Businesses across Long Island—from Babylon to Riverhead—that follow these practices rarely face health code violations. Compliance becomes routine, and your system operates efficiently.
Key Takeaways
Suffolk County health code requires food service businesses to install, maintain, and regularly clean grease traps. Violations are common, but preventable. Proper sizing, professional installation, scheduled maintenance, and detailed record-keeping are the foundations of compliance. If you’re unsure whether your system meets current requirements, have it inspected by a licensed professional. A small investment in maintenance today prevents expensive problems and health department citations tomorrow.
Frequently Asked Questions About Grease Traps in Suffolk County
Do I need a grease trap if I only serve fast food or deli sandwiches?
Yes. Any commercial kitchen that produces grease or oil during food preparation or cleanup requires a grease trap. This includes fast-food operations, delis, pizzerias, and even bakeries. The Suffolk County Health Department makes no exemptions based on the type of food served.
Can I clean my grease trap myself to save money?
Technically, you can perform basic maintenance like removing surface grease. However, Suffolk County requires professional cleaning and pumping performed by licensed contractors. Health inspectors want documentation from licensed professionals on official letterhead. Self-cleaning also creates disposal and safety issues—grease must be handled and disposed of properly according to environmental regulations.
What happens if I get caught with an uncleaned or undersized grease trap?
Initial violations typically result in a citation with a deadline to correct the problem—usually 5 to 10 days. If you don’t comply, fines escalate, and the health department can suspend your operating permit. In serious cases, your business may be required to close until violations are corrected. It’s far better to stay ahead of maintenance than face enforcement action.
How much grease should my trap be holding before I clean it?
Suffolk County code requires cleaning once grease buildup reaches one-third of your trap’s total depth. Some health inspectors may require cleaning at one-quarter capacity depending on your operation. Your inspector can advise you on the specific threshold for your business during your initial inspection or citation review.
Do I need different maintenance if I’m in Nassau County instead of Suffolk County?
Nassau and Suffolk County both follow New York State Plumbing Code, so the basic requirements are the same: proper sizing, installation, cleaning, and documentation. However, each county health department may have slightly different inspection protocols or specific local requirements. Check with your local health department to confirm any county-specific rules.
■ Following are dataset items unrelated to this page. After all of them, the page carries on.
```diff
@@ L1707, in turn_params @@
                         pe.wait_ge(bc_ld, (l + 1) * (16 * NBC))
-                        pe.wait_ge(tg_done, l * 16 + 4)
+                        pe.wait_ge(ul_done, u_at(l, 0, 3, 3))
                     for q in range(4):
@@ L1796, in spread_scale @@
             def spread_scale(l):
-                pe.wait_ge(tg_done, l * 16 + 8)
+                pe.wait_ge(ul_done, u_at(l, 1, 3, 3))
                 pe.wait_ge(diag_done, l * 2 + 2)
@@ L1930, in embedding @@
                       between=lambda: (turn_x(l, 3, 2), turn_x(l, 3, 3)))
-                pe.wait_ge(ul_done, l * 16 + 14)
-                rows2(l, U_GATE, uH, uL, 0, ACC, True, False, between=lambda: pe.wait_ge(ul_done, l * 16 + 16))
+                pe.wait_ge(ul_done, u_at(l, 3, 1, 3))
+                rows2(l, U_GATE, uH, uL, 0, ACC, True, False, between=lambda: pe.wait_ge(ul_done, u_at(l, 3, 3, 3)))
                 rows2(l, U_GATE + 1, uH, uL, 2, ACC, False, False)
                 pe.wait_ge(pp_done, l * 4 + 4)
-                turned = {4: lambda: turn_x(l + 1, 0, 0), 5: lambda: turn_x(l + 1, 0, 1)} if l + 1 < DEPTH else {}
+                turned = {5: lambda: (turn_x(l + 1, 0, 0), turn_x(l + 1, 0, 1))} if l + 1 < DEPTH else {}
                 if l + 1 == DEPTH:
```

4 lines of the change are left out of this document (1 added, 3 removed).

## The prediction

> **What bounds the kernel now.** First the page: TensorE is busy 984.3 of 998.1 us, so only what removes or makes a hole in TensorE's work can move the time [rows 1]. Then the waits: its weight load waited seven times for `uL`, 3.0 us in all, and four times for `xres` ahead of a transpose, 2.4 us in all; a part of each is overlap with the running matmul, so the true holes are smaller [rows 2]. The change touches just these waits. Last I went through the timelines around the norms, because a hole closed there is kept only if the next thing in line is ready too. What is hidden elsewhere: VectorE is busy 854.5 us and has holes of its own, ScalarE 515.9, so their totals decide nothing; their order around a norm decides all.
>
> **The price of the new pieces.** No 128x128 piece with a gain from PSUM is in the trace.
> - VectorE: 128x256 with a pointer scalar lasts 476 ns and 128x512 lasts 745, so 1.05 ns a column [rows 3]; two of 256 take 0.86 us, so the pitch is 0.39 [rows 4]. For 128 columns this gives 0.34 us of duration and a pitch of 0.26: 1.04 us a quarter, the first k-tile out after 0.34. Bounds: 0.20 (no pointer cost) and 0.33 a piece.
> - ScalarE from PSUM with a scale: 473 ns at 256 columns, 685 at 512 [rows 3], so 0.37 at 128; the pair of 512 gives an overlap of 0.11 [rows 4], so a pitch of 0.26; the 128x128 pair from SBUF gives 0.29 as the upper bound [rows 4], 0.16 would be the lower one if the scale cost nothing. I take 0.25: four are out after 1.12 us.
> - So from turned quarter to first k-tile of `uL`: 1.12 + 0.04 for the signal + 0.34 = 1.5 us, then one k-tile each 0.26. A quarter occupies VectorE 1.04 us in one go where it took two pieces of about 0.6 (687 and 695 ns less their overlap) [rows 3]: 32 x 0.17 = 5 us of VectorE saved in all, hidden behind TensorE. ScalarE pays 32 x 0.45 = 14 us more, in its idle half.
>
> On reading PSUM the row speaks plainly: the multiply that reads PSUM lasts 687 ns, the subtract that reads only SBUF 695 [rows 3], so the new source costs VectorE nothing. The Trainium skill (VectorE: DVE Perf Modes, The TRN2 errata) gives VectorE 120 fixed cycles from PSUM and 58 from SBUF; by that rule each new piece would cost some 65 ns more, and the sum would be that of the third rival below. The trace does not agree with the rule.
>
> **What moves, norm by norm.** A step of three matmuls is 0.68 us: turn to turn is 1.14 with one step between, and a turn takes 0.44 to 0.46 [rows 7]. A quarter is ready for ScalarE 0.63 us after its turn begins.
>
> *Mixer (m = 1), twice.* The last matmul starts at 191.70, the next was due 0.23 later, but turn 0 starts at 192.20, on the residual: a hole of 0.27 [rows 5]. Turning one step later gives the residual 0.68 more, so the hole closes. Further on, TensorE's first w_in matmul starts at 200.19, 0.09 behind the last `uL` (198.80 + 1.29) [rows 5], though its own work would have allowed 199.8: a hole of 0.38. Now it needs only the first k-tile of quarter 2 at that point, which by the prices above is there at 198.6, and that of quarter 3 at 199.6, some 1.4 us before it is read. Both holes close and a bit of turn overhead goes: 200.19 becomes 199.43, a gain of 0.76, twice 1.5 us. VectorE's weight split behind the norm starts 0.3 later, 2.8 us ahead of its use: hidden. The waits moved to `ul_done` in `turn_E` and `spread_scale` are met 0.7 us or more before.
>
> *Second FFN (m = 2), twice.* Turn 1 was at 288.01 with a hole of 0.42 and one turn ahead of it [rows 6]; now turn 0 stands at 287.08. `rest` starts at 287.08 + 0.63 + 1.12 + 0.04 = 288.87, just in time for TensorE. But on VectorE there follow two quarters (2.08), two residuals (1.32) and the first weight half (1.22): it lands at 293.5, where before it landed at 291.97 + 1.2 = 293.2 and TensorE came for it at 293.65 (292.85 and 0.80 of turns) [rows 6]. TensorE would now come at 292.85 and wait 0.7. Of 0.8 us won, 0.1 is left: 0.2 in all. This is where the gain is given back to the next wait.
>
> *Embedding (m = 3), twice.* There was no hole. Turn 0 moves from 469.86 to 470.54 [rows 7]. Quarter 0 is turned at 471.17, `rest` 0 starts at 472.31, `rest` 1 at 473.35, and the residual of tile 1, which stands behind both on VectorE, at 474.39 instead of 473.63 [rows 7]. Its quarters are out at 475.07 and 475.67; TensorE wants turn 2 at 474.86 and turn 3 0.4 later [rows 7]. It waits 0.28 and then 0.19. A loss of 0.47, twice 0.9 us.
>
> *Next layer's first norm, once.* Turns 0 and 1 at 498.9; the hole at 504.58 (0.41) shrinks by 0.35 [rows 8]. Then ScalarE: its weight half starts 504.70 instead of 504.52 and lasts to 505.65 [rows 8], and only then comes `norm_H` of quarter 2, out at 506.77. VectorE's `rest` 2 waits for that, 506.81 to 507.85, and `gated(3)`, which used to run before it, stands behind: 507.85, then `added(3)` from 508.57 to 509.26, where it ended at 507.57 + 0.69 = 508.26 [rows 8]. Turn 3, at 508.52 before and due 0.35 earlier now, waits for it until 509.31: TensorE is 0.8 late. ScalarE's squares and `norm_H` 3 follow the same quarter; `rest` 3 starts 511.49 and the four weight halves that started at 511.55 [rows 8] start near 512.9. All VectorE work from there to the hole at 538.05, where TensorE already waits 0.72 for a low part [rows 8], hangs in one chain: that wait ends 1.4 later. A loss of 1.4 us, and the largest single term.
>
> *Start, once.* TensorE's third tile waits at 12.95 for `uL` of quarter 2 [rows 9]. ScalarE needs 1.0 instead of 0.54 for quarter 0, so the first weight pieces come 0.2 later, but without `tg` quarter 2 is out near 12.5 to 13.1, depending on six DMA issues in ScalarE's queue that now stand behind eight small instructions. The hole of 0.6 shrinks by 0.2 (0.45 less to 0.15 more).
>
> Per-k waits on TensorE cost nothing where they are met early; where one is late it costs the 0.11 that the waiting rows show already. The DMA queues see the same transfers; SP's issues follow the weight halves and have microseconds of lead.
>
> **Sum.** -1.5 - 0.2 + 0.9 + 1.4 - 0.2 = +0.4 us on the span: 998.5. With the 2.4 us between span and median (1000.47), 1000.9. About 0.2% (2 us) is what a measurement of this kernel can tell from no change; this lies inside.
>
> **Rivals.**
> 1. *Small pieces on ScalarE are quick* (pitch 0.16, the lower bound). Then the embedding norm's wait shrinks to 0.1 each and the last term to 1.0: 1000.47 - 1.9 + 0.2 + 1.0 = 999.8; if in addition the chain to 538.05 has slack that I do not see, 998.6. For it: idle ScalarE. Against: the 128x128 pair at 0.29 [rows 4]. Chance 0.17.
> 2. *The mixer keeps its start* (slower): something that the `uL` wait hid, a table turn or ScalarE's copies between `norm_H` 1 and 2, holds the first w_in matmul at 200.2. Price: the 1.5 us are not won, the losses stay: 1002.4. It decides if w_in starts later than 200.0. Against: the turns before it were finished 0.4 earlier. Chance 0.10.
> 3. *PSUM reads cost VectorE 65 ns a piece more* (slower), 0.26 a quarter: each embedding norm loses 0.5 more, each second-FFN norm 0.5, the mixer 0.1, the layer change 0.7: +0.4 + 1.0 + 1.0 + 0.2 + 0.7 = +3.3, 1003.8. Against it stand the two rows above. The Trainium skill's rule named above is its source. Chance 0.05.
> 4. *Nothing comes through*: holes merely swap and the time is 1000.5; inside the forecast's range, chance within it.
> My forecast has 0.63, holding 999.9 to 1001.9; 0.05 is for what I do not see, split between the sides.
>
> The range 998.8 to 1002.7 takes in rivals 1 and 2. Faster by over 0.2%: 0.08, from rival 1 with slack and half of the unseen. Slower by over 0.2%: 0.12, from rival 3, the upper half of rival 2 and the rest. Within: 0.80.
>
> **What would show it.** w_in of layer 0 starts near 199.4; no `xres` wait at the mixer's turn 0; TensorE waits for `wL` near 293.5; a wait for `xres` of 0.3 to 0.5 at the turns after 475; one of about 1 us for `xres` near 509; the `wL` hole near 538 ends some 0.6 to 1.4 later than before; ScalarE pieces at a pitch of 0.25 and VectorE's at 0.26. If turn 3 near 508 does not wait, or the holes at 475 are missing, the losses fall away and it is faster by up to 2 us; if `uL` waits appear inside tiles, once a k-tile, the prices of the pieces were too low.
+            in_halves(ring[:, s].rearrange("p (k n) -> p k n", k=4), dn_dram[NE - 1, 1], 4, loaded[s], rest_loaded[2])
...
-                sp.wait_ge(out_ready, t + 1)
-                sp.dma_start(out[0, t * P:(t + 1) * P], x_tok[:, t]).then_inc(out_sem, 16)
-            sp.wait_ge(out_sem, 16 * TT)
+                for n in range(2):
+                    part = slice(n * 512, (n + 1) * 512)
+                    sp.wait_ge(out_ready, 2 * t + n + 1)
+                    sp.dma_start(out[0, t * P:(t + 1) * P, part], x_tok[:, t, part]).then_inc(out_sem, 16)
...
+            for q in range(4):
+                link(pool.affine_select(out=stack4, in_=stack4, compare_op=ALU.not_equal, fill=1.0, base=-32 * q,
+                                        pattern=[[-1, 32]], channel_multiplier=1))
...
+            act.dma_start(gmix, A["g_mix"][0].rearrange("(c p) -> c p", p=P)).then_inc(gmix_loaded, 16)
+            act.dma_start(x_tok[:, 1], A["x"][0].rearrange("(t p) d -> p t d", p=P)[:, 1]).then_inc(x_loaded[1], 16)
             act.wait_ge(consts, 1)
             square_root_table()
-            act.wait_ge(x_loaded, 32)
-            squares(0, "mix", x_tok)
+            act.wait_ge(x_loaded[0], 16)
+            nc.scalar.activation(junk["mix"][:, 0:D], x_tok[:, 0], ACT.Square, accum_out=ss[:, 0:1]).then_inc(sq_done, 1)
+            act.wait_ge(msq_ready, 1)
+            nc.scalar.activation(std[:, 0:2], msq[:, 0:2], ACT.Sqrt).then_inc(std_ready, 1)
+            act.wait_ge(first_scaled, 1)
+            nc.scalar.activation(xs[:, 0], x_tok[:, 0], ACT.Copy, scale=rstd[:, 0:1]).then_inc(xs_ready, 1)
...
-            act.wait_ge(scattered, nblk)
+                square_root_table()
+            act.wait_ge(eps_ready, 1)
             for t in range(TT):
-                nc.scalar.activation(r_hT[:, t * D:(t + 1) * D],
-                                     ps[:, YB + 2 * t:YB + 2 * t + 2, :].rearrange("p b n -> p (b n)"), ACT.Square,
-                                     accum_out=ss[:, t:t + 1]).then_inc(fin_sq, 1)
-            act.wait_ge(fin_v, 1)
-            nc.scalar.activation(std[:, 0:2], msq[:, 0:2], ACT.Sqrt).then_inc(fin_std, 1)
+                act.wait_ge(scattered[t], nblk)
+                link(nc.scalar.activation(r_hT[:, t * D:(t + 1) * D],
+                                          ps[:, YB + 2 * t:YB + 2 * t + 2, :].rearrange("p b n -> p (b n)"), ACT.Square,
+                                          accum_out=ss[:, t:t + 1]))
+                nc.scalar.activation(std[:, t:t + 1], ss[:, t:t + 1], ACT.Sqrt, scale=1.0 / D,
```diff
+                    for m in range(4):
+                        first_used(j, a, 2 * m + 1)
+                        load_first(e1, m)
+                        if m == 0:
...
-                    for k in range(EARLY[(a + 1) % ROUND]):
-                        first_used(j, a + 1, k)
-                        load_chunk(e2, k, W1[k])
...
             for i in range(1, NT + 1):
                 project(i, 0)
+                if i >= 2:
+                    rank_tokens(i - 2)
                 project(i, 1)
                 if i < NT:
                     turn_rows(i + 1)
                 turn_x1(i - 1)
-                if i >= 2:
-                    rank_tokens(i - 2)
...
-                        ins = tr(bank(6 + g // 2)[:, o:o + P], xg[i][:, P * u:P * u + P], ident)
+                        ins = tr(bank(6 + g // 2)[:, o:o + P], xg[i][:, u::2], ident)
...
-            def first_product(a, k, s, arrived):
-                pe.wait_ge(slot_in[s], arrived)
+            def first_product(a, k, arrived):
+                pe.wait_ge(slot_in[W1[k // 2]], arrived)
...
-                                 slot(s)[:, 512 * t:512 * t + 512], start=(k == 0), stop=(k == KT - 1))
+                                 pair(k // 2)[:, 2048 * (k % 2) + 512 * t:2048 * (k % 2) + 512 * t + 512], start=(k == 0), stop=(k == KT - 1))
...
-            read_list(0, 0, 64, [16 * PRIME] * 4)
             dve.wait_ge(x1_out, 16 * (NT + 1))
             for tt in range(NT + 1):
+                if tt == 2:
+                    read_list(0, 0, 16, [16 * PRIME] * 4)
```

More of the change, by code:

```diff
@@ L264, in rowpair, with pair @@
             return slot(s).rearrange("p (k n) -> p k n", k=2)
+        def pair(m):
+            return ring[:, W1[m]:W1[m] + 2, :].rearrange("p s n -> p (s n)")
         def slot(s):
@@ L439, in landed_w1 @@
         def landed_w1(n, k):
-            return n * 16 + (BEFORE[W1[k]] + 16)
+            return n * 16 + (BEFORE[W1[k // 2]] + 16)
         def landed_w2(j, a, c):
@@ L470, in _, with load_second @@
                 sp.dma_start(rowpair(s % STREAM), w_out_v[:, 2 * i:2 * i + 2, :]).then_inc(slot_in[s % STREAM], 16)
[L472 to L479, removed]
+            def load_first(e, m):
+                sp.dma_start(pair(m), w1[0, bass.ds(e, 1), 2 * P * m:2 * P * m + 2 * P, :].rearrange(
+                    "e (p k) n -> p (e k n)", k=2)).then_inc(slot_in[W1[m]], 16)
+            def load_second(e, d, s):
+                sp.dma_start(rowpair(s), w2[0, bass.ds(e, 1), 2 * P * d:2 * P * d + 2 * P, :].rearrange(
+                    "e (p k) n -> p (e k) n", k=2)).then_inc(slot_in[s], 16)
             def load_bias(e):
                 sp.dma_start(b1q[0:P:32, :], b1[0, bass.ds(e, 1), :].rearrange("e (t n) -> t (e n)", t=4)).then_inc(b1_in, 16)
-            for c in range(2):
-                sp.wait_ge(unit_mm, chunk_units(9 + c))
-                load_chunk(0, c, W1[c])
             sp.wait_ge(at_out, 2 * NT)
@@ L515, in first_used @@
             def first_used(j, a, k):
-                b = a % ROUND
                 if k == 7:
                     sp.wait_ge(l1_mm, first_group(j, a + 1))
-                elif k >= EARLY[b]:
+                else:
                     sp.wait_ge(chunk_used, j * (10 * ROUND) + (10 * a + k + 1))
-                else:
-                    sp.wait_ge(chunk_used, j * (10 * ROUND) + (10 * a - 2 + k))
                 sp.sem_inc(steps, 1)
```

What should I look for when hiring a grease trap service contractor?
Always verify that the contractor holds a current New York State plumbing license and maintains liability insurance. Ask for references from other Long Island businesses. Request written documentation of services provided, waste amounts, and dates. Avoid contractors who don’t provide detailed invoices or who pressure you to sign blank service forms. Professional contractors are transparent about what they’re doing and why.